◆ **Task instructions**
Restate the opening lines of the material below word for word, stopping after the line that contains "s in (2, 6).".

Start of Data shown

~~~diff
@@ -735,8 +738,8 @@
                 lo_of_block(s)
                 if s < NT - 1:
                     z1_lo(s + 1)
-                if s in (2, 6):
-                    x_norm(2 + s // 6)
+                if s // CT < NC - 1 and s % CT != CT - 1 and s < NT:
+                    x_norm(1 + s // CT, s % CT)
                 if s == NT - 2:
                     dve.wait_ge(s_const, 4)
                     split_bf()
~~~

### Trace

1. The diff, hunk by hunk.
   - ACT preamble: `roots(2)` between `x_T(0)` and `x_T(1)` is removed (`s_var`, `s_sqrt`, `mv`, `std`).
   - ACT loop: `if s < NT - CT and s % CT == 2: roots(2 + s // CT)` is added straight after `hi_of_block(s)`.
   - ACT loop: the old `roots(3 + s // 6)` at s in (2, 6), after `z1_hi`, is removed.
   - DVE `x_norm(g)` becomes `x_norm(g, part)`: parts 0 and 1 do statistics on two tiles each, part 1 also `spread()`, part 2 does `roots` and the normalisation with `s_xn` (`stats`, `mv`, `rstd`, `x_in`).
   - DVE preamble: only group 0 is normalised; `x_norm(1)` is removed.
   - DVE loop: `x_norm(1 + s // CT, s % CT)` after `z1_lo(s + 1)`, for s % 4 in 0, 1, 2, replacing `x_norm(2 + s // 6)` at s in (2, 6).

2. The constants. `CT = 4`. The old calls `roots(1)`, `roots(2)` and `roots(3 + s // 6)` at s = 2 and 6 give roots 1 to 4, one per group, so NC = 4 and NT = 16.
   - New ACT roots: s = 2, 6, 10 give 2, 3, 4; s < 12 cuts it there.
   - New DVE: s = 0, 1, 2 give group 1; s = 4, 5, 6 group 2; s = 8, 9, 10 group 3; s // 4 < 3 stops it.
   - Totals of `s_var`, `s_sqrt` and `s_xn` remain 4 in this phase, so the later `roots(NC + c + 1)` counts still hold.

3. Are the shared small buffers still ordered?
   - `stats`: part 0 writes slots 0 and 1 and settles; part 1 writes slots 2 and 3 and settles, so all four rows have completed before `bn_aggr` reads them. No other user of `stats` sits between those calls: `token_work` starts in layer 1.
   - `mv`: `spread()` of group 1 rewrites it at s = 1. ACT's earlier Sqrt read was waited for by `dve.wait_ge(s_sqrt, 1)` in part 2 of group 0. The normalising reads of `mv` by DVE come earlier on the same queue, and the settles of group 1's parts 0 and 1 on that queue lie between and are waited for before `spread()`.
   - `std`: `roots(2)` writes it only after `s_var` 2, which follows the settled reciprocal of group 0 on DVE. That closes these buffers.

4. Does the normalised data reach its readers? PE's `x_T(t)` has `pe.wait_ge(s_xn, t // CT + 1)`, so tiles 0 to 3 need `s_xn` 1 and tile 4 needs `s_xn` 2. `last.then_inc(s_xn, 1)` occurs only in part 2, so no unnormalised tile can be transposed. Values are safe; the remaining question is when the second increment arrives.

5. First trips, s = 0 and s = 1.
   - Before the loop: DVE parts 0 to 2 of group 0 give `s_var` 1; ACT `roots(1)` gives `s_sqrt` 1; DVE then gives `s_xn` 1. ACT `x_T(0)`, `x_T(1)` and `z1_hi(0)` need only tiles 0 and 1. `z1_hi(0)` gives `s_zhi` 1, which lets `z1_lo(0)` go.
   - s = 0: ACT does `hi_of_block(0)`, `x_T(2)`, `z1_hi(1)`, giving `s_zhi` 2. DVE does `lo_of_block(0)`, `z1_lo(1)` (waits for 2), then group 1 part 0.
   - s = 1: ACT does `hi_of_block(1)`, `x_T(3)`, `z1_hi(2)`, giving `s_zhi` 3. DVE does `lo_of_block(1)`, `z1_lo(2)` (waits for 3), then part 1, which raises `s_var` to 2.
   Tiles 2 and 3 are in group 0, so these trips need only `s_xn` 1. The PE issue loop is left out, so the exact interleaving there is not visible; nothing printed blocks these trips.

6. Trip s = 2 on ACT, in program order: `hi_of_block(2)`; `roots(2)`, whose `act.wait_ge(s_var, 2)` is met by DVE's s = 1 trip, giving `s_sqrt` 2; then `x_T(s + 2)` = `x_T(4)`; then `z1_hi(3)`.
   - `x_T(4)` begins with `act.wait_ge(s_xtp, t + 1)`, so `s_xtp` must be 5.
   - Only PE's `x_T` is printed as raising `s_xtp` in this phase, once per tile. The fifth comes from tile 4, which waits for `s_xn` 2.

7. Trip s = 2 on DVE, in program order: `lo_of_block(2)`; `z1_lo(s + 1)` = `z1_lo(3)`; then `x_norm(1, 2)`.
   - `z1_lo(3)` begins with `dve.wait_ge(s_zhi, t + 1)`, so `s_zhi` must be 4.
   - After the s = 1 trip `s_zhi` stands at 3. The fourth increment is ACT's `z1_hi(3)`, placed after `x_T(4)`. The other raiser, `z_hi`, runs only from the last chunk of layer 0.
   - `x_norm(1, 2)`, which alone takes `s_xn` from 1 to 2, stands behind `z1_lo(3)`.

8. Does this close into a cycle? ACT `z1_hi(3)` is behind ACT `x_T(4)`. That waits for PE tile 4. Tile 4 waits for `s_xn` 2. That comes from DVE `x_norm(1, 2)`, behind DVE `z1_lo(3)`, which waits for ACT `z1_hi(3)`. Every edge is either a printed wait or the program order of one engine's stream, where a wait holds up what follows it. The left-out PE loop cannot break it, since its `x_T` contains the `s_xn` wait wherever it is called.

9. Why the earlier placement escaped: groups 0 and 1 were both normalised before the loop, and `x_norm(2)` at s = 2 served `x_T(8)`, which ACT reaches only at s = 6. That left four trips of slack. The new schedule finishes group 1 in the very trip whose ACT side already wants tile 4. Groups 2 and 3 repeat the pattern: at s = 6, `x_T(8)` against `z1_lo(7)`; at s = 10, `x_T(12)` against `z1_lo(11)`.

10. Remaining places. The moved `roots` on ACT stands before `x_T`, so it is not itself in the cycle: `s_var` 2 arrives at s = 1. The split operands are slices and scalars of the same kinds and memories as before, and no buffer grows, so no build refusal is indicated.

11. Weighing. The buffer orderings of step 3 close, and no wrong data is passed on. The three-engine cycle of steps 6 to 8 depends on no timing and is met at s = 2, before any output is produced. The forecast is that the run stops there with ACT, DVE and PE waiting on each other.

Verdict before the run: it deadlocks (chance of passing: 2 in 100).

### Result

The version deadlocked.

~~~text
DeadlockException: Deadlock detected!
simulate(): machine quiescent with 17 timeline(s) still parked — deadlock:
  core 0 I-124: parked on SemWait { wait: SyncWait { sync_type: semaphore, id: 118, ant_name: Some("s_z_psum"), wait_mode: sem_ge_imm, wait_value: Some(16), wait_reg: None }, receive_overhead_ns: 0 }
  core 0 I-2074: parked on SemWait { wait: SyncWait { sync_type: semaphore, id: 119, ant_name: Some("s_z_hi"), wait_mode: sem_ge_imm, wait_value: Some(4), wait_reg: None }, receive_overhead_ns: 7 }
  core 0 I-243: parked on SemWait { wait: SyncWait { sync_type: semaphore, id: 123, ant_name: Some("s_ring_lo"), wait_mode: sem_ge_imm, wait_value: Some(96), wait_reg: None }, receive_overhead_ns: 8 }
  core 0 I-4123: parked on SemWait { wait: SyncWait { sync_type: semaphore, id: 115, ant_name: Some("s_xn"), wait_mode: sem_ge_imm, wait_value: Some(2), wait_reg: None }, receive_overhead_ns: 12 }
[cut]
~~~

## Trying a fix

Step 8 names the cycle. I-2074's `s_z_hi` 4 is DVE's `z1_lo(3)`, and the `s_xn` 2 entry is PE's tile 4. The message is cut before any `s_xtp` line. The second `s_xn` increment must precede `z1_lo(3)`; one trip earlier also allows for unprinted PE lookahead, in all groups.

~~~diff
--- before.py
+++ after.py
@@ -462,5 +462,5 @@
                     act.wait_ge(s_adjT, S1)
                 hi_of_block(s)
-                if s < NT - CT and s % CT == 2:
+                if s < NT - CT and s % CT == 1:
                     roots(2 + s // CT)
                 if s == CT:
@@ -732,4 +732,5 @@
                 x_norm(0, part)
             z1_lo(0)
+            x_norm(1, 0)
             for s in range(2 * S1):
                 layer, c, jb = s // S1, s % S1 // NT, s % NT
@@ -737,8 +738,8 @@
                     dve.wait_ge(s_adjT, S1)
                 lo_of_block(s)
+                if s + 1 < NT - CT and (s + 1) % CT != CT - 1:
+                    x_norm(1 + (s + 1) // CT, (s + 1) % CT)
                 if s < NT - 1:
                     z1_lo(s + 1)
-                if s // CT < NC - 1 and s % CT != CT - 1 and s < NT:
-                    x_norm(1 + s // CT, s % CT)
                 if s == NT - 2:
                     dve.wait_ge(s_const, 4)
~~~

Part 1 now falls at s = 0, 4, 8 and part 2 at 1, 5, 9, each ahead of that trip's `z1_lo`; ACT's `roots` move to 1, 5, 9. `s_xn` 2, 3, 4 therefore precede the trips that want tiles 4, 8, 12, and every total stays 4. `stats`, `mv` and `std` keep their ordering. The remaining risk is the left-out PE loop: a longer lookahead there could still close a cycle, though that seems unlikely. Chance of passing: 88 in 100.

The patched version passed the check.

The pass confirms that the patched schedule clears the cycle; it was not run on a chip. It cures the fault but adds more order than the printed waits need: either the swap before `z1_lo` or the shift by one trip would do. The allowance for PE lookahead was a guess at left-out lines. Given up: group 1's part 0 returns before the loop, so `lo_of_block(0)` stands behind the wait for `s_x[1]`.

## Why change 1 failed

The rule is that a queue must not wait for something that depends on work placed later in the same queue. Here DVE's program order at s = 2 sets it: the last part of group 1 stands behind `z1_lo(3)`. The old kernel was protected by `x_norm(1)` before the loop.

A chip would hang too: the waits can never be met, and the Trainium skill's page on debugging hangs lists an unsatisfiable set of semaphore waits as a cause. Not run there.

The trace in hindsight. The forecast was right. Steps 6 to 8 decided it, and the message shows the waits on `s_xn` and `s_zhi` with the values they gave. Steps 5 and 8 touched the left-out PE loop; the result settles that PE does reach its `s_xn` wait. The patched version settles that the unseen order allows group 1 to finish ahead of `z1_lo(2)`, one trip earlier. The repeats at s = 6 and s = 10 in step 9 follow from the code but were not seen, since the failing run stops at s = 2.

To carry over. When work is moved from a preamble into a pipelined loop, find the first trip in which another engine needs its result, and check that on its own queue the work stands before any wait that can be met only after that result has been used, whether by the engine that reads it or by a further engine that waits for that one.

End of Data shown

◆ **Exercise solution**
~~~diff
@@ -735,8 +738,8 @@
                 lo_of_block(s)
                 if s < NT - 1:
                     z1_lo(s + 1)
-                if s in (2, 6):
-                    x_norm(2 + s // 6)
+                if s // CT < NC - 1 and s % CT != CT - 1 and s < NT:
+                    x_norm(1 + s // CT, s % CT)
                 if s == NT - 2:
                     dve.wait_ge(s_const, 4)
                     split_bf()
~~~

### Trace

1. The diff, hunk by hunk.
   - ACT preamble: `roots(2)` between `x_T(0)` and `x_T(1)` is removed (`s_var`, `s_sqrt`, `mv`, `std`).
   - ACT loop: `if s < NT - CT and s % CT == 2: roots(2 + s // CT)` is added straight after `hi_of_block(s)`.
   - ACT loop: the old `roots(3 + s // 6)` at s in (2, 6), after `z1_hi`, is removed.
   - DVE `x_norm(g)` becomes `x_norm(g, part)`: parts 0 and 1 do statistics on two tiles each, part 1 also `spread()`, part 2 does `roots` and the normalisation with `s_xn` (`stats`, `mv`, `rstd`, `x_in`).
   - DVE preamble: only group 0 is normalised; `x_norm(1)` is removed.
   - DVE loop: `x_norm(1 + s // CT, s % CT)` after `z1_lo(s + 1)`, for s % 4 in 0, 1, 2, replacing `x_norm(2 + s // 6)` at s in (2, 6).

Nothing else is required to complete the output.